Они молчат какое-то время. Тэхён пытался осмыслить всё сказанное альфой. Пытался представить себя в окружении северных волков, их взглядов и шёпотков на спиной. Если попытаться делать всё с лёгкой руки, то, может, что-то и получится? Может, если он правда увлечется хоть какой-то работой, то это пойдёт ему на пользу? Он поднимает глаза на Чонгука, какое-то время молчит.


— Раз уж мы, вроде как вместе, то, можно сказать, что мы в отношениях?


— Отношения появляются по любви, лисёнок и строятся на чувствах, — вздыхает Чонгук, приподнимая бровь. Он совсем не понимает, почему омега решил завести с ним этот разговор прямо сейчас, когда у них вроде бы вот только был момент личных откровений.


— Я к тебе привязан и ты, ко мне, думаю, тоже. Такие чувства не появляются по щелчку пальцев, хоть и дерево выбрало нас, решив связать. Я не тороплю тебя только потому, что вижу, как тебе тяжело, понимаешь? Нельзя полюбить человека быстрее, чем это суждено. У тебя есть очевидные границы, которые ты сам на себе и в себе расчертил из-за того волка как Туан.


Тэхён слабо прикусывает губу, отрывается от альфы, заставляя его расцепить замок из рук вокруг его талии и сжимает ладошки на коленках. Чонгук внимательно следит за его действиями, хоть и пока не понимает, что омега собирается сделать. А он делает то, что удивляет обоих. Невесомо, почти неощутимо касается собственными губами чужих. Никак не углубляет, не настаивает, просто пробует, потому что его лис с ума уже сходит от такой близости. А волк Чонгука оглушающе воет, припадая к земле брюхом, тоскливо подвывая, когда Тэхён всё же отрывается.

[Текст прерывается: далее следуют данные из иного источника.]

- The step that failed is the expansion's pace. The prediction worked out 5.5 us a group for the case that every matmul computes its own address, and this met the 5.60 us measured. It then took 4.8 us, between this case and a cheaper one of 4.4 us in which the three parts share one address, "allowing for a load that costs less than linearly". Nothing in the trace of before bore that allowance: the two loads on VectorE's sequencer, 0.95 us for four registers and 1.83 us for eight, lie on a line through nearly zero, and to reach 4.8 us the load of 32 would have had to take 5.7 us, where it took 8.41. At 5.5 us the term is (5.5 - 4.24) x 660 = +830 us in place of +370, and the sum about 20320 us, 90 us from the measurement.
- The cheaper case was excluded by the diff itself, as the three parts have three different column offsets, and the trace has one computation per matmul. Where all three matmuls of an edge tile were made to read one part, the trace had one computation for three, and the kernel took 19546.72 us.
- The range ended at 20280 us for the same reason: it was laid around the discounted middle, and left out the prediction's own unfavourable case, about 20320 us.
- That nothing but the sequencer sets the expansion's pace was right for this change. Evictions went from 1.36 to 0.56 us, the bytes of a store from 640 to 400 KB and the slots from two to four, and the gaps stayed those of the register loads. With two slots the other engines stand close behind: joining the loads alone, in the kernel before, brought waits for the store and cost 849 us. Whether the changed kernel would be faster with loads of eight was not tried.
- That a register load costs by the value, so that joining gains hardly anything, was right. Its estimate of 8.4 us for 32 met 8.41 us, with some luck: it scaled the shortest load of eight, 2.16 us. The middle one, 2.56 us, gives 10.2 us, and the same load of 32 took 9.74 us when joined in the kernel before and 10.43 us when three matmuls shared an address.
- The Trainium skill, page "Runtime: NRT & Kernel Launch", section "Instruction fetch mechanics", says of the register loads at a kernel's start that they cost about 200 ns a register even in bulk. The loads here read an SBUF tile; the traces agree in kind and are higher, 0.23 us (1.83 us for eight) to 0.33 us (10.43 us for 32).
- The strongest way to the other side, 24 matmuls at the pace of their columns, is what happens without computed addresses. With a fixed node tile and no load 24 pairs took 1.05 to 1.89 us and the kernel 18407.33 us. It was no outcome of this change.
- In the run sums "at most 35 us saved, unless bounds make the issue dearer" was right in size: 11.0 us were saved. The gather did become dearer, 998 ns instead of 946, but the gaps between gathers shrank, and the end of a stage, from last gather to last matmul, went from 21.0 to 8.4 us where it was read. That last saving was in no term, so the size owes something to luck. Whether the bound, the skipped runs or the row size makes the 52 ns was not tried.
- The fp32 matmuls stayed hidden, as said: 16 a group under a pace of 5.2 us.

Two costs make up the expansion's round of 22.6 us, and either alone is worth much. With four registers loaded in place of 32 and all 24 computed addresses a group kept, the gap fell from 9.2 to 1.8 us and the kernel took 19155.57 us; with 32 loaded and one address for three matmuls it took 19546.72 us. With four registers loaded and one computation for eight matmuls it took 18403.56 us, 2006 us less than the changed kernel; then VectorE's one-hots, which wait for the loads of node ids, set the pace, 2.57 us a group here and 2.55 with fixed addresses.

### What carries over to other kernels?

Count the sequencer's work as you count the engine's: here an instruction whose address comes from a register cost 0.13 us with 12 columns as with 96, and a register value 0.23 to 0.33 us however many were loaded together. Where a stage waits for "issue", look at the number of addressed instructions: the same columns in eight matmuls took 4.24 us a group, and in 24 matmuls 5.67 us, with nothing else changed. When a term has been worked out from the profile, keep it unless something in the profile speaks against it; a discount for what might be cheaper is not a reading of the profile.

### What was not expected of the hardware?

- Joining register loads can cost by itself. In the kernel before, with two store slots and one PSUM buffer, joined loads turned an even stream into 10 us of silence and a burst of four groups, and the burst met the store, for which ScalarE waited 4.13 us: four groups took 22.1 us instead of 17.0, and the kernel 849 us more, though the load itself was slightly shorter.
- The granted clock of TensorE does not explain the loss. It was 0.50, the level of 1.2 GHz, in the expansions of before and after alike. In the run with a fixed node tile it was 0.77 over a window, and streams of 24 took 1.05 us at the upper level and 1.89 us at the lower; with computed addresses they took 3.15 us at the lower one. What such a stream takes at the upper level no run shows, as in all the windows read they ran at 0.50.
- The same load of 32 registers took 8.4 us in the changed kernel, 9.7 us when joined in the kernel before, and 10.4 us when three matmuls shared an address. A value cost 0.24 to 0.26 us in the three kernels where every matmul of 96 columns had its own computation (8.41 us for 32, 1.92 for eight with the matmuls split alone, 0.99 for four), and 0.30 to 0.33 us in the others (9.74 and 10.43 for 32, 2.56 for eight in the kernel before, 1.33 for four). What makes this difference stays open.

— Я не могу назвать поцелуи с Туаном поцелуями или подростковые шалости с лисами из стаи, я не умею любить, я не знаю как это бывает, — сбивчиво, горячо шепчет он, чувствуя как предательски краснеют кончики ушей. — И эта привязанность, она ведь... Она ведь тоже в новинку для меня, понимаешь? Я теряюсь во всех мыслях, что существуют в моей голове в один момент, я не знаю, что с ними делать и мне не по себе...


Чонгук внезапно негромко смеётся, с того как мило выглядит сейчас Тэхён. Лунный свет, пробивающийся сквозь не задёрнутые шторы, красиво ложится на его лицо, бликами играет в волосах и больших глазищах. Альфа не выдерживает совсем, притягивает омегу к себе, вновь прижимая к своей груди и придерживая, чтобы тот не убежал. Но тот даже при большом желании не смог бы, не хочет, не имеет сил и желания.


— Дурашка, — еле слышно, с добродушной усмешкой произносит альфа, переводя взгляд в окно, за которым виднелись сосны, ели, вся необъятная территория севера.


— Нам столько многому придётся друг у друга научиться.